Необходимость присутствия матери в Москве легко оправдывалась тем, что дочери ее после смерти мужа будет на первых порах очень трудно одной. Тем более что другая дочь в настоящее время — на краю земли, и вернется не скоро, значит, и ухаживать за ней пока нет необходимости.
Это была внешняя сторона дела. А суть же заключалась в том, что очередной демарш, который предпринял Александр Борисович, мог снова поставить под угрозу жизни обеих женщин. За себя Турецкий не боялся, но женщинами рисковать не желал.

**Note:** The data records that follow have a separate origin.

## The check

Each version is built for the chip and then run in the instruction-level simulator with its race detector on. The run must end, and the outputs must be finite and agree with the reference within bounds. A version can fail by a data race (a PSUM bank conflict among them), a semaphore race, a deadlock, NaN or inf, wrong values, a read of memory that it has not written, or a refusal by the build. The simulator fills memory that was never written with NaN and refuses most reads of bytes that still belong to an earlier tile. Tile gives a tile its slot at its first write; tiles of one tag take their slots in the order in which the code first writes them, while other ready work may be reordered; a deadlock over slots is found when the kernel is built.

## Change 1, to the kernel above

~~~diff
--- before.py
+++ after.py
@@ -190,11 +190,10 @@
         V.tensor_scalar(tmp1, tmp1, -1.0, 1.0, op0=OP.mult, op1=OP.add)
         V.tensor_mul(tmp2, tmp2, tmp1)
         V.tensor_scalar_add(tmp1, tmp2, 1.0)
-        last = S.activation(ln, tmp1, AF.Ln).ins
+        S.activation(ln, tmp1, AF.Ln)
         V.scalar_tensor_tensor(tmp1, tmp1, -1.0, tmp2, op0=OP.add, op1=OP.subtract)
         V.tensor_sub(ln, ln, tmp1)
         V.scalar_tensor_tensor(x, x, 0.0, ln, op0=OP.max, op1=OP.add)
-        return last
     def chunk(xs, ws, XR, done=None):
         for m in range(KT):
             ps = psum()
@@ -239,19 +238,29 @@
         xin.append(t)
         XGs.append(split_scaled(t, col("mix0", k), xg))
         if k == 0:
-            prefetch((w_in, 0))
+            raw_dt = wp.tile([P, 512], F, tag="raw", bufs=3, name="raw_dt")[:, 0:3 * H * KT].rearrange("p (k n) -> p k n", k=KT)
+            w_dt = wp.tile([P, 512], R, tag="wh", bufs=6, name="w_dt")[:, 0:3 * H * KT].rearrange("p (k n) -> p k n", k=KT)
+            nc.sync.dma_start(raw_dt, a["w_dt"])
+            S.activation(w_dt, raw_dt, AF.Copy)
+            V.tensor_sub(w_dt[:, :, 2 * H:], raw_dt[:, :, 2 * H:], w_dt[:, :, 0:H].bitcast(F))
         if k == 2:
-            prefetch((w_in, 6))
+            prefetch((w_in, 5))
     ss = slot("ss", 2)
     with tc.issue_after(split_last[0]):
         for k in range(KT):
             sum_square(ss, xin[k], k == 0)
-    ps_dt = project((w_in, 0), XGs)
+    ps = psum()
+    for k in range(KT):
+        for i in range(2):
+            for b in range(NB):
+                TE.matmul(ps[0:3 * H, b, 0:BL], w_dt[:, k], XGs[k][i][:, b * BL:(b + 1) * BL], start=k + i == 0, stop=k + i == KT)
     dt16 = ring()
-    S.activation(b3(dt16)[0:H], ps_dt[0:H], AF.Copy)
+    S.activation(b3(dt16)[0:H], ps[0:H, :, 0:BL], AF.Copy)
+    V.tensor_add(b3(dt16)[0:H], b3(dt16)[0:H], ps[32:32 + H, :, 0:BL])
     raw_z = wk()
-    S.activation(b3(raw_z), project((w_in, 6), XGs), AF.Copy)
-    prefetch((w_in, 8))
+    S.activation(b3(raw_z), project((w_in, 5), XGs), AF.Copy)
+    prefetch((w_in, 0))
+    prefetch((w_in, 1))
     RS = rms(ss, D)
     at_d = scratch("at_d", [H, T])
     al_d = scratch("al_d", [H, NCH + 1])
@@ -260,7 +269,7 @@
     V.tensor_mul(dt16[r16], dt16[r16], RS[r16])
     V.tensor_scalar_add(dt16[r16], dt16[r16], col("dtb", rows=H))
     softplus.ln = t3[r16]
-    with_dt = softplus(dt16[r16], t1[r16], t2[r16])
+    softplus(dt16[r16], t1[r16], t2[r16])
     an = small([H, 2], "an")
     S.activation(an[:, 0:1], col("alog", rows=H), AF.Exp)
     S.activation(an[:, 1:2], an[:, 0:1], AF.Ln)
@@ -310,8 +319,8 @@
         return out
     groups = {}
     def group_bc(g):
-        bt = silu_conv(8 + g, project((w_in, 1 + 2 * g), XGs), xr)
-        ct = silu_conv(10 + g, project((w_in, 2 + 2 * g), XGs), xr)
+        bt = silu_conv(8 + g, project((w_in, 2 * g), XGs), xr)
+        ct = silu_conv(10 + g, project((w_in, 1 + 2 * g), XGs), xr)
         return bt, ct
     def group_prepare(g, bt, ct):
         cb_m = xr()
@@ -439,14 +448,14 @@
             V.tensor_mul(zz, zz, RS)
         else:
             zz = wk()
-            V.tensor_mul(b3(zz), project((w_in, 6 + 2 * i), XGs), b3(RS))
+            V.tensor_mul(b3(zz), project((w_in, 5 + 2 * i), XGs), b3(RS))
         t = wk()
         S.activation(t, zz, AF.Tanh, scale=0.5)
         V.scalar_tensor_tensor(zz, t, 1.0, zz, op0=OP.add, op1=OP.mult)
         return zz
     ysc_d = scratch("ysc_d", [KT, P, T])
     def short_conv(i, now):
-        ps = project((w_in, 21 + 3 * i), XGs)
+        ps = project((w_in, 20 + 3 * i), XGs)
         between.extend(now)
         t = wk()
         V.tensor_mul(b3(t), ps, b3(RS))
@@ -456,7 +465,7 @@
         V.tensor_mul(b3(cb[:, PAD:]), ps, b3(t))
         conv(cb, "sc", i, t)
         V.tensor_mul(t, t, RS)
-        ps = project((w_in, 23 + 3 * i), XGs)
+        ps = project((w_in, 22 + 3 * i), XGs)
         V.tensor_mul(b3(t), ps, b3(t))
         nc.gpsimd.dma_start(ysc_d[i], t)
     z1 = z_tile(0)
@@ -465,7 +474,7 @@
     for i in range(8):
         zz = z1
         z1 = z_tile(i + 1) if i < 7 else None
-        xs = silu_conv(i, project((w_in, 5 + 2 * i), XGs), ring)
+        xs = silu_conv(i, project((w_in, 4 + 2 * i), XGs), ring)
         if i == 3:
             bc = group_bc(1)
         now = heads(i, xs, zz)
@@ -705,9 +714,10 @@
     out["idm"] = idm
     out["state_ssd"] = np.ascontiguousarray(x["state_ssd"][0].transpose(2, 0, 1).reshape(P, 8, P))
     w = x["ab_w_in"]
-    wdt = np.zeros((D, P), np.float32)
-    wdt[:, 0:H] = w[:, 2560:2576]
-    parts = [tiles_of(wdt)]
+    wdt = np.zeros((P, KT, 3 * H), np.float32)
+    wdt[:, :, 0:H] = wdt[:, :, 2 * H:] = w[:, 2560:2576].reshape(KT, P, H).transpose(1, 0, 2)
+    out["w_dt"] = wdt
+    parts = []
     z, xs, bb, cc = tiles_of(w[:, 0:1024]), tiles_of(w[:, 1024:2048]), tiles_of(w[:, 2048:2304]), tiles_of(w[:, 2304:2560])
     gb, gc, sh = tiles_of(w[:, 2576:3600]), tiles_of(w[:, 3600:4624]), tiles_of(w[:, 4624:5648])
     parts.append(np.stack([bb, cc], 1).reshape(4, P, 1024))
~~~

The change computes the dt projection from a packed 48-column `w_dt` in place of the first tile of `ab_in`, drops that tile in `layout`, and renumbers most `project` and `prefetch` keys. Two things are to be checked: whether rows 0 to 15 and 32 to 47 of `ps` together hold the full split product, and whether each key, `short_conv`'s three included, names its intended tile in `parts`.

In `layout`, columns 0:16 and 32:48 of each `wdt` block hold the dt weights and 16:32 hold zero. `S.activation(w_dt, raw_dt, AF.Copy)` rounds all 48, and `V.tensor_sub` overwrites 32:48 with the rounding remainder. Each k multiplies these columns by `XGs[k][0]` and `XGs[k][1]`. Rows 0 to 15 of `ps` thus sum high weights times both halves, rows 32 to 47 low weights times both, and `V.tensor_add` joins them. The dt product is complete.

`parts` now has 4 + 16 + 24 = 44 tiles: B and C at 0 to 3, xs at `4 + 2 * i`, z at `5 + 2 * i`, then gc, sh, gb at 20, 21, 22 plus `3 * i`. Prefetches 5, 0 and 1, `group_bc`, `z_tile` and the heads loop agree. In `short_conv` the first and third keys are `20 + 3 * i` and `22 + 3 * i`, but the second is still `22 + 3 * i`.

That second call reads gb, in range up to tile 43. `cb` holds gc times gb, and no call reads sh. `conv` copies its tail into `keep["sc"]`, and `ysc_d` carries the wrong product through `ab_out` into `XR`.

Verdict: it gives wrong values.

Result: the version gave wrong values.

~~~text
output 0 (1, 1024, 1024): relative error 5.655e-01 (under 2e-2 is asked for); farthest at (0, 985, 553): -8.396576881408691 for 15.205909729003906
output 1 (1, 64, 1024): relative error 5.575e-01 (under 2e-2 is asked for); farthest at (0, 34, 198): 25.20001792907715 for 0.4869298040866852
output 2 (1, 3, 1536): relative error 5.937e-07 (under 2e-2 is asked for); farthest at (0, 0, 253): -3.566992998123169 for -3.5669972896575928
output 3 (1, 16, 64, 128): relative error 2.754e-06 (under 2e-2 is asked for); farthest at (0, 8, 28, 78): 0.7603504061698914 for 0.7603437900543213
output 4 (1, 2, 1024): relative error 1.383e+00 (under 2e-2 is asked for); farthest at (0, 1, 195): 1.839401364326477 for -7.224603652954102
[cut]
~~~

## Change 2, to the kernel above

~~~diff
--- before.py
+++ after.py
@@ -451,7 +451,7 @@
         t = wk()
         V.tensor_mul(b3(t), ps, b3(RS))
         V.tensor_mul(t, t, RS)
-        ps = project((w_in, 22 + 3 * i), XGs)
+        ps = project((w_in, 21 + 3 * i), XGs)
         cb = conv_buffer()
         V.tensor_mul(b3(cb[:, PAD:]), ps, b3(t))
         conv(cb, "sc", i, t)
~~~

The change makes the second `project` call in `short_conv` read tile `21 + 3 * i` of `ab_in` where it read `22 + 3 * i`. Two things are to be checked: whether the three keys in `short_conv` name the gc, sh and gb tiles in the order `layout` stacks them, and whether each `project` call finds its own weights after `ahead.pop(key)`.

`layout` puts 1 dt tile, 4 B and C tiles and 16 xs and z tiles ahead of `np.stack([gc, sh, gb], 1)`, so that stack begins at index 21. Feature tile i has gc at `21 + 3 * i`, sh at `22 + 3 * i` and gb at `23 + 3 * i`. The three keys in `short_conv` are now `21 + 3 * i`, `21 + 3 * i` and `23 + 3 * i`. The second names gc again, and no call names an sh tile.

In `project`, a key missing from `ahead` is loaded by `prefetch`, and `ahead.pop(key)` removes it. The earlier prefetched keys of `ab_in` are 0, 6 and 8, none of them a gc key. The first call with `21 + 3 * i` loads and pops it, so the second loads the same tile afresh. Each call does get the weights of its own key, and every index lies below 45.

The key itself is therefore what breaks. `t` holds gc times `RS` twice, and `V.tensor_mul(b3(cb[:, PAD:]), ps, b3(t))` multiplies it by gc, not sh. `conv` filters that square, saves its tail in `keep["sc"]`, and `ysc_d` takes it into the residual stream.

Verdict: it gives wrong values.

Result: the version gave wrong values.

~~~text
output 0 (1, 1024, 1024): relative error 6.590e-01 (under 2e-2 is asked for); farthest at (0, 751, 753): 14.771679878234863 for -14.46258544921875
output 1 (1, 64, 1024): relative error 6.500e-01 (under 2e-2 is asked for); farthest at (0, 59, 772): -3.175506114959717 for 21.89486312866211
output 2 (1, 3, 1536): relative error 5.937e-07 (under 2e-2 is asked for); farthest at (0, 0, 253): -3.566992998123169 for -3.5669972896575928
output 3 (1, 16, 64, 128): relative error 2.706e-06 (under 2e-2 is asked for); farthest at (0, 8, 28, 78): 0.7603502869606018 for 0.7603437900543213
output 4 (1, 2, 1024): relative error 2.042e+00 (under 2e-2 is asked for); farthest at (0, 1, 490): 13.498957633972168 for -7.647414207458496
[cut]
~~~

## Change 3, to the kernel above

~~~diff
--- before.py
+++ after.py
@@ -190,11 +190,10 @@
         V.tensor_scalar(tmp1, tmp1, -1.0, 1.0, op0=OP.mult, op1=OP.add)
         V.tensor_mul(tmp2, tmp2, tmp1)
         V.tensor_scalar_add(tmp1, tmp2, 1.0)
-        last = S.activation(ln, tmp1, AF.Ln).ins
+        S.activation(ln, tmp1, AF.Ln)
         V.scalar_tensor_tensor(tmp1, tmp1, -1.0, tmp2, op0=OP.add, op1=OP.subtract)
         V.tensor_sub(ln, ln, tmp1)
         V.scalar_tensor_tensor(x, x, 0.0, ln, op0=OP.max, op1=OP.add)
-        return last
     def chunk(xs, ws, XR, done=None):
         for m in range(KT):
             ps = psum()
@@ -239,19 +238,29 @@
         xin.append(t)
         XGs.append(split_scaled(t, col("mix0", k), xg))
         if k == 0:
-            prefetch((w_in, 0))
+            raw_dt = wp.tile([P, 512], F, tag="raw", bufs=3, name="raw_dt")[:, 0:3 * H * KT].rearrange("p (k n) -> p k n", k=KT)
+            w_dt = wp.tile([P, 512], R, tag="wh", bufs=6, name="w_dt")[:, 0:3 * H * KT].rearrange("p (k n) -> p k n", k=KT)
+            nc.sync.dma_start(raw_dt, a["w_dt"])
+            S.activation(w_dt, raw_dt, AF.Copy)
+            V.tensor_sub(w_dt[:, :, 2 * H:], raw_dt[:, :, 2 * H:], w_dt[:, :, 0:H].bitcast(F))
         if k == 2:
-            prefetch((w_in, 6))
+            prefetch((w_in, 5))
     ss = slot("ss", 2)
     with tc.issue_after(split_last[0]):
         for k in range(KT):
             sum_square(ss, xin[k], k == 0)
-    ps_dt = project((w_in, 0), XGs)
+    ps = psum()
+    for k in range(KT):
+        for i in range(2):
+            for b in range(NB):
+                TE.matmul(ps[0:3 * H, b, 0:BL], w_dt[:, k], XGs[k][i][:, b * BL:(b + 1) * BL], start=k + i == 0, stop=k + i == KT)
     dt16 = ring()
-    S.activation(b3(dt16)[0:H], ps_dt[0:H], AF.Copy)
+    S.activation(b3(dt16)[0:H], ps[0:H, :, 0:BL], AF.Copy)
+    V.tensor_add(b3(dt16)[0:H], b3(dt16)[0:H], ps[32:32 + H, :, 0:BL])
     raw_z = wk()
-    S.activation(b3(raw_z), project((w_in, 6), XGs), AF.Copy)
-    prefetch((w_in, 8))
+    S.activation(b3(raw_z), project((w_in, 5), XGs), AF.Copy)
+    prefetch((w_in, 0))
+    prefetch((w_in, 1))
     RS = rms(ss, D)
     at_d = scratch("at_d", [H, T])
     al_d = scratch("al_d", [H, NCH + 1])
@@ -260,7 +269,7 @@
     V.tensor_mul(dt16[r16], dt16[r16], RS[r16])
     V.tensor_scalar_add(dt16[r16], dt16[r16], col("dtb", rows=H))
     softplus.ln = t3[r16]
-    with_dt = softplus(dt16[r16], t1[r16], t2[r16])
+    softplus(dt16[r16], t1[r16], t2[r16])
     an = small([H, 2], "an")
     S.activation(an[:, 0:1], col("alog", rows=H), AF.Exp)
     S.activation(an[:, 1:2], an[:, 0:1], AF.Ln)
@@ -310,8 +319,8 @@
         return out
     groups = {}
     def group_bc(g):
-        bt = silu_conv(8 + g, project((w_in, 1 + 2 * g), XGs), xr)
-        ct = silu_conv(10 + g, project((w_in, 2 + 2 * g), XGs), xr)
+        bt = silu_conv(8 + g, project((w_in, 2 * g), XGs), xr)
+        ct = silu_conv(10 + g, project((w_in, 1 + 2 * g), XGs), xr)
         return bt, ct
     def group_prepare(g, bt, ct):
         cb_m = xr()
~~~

После ухода из его гостиничного номера адвоката, разговора с Филей и пространной беседы с Москвой, с Костей Меркуловым, он созвонился с Димой Ушаковым, сообщив тому, что имеется зубодробительный, «гвоздевой» материал. Но понадобится еще и оператор, который должен будет все это запечатлеть в прокуратуре, куда им и следует срочно подъехать. И пока те созванивались и ехали, Александр Борисович договорился о встрече с прокурором Махоткиным, с которым, в свою очередь, созвонился Константин Дмитриевич и прояснил тому ситуацию. Словом, не прошло и часа, как в кабинете прокурора собралась «интересная» компания. Махоткин, уже зная, о чем пойдет речь, пригласил следователя Нарышкина и эксперта-криминалиста. Присутствовали также шеф городской программы телевизионных новостей и его оператор. Нашли и понятых, необходимых при вскрытии портфеля, который привез в прокуратуру Турецкий, аккуратно завернув его в целлофан.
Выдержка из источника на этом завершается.